## Task to carry out
Beginning at the line containing "The account below" in the material below and ending at the line containing "- The likeliest", return each line exactly and add nothing.

---*---

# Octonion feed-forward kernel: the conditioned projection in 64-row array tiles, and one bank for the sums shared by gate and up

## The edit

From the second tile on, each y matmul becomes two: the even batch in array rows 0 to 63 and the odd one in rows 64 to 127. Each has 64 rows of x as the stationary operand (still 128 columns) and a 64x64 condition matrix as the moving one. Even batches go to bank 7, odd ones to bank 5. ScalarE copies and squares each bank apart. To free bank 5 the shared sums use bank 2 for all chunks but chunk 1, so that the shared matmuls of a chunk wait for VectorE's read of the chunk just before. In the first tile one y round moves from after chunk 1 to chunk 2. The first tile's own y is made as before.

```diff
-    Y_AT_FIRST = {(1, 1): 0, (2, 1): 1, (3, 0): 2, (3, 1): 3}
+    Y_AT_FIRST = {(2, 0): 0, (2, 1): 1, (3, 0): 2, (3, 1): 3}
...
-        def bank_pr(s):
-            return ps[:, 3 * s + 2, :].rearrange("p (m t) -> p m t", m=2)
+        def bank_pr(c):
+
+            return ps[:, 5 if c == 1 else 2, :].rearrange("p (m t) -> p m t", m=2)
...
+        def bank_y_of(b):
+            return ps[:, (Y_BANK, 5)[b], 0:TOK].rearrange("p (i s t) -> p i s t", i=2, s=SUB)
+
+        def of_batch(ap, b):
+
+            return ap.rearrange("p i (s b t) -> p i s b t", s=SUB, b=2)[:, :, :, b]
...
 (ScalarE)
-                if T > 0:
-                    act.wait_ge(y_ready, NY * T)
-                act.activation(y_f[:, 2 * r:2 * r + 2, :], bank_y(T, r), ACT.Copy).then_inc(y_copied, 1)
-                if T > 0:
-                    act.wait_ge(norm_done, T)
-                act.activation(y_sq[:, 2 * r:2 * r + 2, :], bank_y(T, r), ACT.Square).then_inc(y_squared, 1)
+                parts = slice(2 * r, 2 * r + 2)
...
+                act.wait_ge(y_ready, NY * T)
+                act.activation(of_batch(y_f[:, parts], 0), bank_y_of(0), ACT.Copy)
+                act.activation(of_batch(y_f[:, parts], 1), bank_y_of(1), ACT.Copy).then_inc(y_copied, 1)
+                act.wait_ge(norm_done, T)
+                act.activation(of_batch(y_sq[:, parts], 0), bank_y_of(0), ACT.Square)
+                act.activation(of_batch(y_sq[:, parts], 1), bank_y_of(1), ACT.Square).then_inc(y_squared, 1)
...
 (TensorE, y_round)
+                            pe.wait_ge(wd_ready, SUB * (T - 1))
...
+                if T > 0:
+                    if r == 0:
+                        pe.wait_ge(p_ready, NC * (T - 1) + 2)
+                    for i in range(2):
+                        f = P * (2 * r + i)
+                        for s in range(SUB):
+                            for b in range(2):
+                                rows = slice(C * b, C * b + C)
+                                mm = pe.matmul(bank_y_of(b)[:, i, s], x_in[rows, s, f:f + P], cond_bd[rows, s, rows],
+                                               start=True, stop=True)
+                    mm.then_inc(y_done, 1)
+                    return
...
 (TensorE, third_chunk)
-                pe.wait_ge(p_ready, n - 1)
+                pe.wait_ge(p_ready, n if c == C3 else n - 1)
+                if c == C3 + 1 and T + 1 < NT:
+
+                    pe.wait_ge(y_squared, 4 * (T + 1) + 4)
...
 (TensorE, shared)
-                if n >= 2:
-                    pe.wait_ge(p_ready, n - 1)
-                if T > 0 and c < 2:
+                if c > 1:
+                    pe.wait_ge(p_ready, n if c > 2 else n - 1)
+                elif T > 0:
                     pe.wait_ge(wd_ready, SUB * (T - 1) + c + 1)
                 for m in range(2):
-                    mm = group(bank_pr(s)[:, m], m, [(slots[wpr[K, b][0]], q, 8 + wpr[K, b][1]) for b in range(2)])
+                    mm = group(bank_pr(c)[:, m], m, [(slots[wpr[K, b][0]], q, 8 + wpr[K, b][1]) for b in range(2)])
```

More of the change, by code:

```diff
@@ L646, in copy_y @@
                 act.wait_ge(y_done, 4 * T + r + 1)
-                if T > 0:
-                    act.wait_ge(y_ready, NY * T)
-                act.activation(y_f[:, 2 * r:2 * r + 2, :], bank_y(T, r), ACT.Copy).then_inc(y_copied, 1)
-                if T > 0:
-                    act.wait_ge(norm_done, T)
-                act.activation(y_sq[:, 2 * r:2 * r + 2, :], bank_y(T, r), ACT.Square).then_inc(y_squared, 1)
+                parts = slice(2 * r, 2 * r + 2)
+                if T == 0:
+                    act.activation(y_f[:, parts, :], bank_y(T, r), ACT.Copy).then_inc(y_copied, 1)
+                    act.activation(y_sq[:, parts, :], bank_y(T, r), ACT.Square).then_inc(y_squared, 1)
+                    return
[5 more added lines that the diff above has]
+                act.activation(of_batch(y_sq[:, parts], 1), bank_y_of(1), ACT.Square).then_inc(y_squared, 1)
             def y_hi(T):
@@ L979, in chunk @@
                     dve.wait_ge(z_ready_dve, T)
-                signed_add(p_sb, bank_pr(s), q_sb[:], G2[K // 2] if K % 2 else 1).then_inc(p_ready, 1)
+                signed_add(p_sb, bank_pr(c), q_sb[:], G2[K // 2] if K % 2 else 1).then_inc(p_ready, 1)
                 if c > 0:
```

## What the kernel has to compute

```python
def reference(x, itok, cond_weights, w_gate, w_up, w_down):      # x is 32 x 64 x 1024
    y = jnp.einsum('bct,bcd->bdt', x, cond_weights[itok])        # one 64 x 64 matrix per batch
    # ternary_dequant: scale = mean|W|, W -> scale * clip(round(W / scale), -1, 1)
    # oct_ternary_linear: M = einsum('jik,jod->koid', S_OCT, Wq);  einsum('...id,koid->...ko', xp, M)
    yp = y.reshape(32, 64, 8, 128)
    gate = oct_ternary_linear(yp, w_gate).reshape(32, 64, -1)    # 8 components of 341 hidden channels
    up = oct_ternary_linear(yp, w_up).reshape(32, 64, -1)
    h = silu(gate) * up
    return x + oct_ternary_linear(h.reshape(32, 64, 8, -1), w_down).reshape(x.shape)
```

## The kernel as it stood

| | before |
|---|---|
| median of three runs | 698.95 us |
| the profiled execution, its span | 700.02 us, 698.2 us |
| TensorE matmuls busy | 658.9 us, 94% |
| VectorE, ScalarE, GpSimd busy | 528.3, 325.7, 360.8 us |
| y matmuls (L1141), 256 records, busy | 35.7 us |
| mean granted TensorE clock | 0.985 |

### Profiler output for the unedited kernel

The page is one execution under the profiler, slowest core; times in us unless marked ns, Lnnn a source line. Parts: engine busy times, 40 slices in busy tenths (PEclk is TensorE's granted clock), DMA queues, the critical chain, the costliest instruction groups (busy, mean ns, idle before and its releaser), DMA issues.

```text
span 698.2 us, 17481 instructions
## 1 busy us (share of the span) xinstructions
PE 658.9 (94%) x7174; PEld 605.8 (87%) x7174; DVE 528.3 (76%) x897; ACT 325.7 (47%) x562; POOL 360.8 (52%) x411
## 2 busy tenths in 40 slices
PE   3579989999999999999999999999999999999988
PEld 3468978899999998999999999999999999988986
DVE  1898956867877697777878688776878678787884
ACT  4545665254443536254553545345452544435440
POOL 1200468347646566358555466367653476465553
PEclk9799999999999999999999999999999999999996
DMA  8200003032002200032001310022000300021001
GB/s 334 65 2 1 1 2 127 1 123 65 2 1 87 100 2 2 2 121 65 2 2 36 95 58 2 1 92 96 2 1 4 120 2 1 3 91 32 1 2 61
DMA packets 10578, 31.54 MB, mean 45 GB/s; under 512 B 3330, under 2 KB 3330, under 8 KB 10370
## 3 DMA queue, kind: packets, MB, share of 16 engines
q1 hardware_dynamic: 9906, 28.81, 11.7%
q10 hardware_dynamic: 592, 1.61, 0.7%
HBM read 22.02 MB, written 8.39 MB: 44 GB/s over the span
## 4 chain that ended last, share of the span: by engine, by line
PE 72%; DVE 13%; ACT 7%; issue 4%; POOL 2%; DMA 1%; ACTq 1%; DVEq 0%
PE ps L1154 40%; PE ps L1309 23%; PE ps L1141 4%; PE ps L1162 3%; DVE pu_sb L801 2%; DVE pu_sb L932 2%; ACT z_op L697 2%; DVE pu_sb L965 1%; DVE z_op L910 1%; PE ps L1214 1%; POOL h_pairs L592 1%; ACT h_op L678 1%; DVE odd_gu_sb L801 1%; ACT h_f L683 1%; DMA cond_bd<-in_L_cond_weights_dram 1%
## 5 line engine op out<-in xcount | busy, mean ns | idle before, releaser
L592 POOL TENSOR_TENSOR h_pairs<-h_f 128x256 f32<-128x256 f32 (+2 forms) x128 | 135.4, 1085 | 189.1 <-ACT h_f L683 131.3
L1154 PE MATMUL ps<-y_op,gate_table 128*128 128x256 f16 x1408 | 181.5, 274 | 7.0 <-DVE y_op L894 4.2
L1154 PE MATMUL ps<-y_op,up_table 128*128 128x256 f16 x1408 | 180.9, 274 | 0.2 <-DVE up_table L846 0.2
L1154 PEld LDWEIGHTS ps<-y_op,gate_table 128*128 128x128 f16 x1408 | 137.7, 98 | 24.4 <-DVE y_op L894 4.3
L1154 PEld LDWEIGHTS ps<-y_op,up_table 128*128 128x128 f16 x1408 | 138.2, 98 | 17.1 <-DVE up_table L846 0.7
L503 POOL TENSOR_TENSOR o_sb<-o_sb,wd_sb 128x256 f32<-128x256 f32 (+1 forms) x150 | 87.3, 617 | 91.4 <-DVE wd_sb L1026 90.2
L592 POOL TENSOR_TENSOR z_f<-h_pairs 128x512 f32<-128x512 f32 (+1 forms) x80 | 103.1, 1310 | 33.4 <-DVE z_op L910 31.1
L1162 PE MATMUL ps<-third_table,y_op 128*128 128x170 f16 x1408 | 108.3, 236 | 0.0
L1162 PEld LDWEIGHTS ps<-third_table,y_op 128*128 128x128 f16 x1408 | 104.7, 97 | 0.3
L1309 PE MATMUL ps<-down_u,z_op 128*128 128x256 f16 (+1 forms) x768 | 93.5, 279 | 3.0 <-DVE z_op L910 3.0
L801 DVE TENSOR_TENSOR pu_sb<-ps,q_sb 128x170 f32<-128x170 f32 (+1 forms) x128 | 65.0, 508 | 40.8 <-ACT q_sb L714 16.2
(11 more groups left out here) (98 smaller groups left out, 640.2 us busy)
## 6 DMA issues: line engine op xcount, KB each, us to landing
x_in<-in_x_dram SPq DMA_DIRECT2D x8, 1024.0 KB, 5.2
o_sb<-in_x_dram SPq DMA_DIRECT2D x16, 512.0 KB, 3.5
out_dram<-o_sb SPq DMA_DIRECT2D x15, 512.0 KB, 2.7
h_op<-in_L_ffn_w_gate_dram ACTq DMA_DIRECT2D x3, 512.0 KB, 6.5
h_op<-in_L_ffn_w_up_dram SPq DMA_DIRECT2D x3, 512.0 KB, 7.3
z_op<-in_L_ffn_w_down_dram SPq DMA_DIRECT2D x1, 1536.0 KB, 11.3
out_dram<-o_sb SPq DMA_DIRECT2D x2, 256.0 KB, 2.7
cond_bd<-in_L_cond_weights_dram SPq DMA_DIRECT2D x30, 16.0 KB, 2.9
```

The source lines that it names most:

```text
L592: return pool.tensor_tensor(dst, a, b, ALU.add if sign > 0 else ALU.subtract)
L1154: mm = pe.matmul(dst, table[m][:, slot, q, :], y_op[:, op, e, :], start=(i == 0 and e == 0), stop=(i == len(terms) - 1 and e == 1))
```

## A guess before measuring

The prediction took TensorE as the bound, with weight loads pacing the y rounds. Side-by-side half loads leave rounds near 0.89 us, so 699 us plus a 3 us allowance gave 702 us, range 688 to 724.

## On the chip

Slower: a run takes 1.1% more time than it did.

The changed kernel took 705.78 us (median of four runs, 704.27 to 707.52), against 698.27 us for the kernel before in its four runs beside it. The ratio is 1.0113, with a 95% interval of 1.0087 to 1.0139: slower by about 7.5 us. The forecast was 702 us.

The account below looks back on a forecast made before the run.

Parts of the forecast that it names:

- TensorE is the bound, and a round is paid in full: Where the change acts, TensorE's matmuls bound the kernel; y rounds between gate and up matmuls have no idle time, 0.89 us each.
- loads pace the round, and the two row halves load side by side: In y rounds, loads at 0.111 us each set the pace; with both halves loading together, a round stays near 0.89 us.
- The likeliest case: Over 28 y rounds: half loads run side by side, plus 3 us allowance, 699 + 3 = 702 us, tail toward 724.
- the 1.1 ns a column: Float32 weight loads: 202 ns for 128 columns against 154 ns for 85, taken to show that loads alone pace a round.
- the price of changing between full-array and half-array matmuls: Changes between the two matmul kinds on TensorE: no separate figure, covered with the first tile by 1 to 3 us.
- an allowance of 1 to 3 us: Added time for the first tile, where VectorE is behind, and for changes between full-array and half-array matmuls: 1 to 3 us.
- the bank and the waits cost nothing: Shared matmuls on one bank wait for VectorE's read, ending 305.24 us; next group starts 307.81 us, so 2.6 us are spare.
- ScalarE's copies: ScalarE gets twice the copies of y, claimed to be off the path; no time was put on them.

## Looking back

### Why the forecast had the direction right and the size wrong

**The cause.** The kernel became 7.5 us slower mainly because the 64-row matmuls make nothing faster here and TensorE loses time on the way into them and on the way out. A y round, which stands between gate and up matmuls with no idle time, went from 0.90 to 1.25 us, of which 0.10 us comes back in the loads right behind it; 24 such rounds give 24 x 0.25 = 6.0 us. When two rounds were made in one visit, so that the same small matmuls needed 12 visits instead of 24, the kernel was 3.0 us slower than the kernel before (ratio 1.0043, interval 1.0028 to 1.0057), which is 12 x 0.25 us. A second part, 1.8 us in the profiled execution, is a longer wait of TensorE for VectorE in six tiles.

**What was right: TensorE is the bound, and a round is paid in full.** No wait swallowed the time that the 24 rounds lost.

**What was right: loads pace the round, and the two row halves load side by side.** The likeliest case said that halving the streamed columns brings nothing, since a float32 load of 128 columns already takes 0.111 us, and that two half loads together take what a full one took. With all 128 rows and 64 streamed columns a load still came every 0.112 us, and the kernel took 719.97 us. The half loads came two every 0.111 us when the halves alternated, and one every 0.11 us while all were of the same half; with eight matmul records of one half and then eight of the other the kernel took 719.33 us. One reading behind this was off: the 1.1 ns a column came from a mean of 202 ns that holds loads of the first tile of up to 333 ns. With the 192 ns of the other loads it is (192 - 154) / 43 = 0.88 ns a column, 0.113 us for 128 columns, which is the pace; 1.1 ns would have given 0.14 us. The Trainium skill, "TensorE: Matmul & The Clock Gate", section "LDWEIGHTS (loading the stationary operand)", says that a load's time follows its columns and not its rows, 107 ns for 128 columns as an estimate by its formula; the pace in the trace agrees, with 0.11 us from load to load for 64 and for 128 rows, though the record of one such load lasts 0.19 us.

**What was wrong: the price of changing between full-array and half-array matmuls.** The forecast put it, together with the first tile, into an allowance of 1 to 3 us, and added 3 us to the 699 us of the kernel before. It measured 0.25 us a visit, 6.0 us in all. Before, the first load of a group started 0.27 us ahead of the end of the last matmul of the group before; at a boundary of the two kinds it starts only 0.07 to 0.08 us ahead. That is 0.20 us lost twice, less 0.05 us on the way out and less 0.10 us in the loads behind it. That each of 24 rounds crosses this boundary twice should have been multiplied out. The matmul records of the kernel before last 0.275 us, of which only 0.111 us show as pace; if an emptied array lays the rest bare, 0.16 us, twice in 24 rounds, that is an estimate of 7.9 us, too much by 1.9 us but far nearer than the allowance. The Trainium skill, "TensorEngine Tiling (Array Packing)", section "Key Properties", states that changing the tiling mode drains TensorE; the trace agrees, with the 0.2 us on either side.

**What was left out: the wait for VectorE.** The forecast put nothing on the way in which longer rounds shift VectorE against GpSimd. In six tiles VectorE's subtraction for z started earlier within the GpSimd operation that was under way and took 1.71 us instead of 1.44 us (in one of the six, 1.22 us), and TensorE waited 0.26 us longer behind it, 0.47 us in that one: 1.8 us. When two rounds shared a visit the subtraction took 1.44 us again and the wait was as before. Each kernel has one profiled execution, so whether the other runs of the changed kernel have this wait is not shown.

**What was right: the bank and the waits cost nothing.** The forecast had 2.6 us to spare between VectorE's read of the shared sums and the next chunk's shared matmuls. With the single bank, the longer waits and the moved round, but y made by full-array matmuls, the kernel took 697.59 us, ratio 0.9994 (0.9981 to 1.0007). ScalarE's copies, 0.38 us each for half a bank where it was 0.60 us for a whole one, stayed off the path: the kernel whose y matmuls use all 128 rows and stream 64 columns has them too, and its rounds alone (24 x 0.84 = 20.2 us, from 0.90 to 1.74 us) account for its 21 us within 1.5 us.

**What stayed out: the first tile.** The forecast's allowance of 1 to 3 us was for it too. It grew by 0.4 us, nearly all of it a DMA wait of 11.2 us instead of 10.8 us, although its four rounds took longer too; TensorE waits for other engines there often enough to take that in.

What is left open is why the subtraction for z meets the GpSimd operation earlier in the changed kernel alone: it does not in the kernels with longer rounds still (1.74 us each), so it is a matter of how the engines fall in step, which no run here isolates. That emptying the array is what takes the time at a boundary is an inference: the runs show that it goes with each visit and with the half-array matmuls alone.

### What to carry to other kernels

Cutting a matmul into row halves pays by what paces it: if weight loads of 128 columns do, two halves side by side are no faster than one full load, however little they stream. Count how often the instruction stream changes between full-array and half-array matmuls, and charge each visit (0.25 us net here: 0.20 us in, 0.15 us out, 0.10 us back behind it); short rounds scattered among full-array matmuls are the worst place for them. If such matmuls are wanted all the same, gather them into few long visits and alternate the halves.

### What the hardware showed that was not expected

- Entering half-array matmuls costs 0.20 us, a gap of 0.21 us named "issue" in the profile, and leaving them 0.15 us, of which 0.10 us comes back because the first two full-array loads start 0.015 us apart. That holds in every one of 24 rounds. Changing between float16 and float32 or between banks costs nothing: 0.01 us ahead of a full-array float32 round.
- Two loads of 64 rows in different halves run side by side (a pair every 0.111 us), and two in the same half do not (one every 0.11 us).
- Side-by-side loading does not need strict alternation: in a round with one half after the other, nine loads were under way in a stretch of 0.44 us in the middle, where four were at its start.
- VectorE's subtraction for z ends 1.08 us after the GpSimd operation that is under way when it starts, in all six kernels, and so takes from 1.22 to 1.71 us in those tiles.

---*---

## Response
The account below looks back on a forecast made before the run.

Parts of the forecast that it names:

- TensorE is the bound, and a round is paid in full: Where the change acts, TensorE's matmuls bound the kernel; y rounds between gate and up matmuls have no idle time, 0.89 us each.
- loads pace the round, and the two row halves load side by side: In y rounds, loads at 0.111 us each set the pace; with both halves loading together, a round stays near 0.89 us.
- The likeliest case: Over 28 y rounds: half loads run side by side, plus 3 us allowance, 699 + 3 = 702 us, tail toward 724.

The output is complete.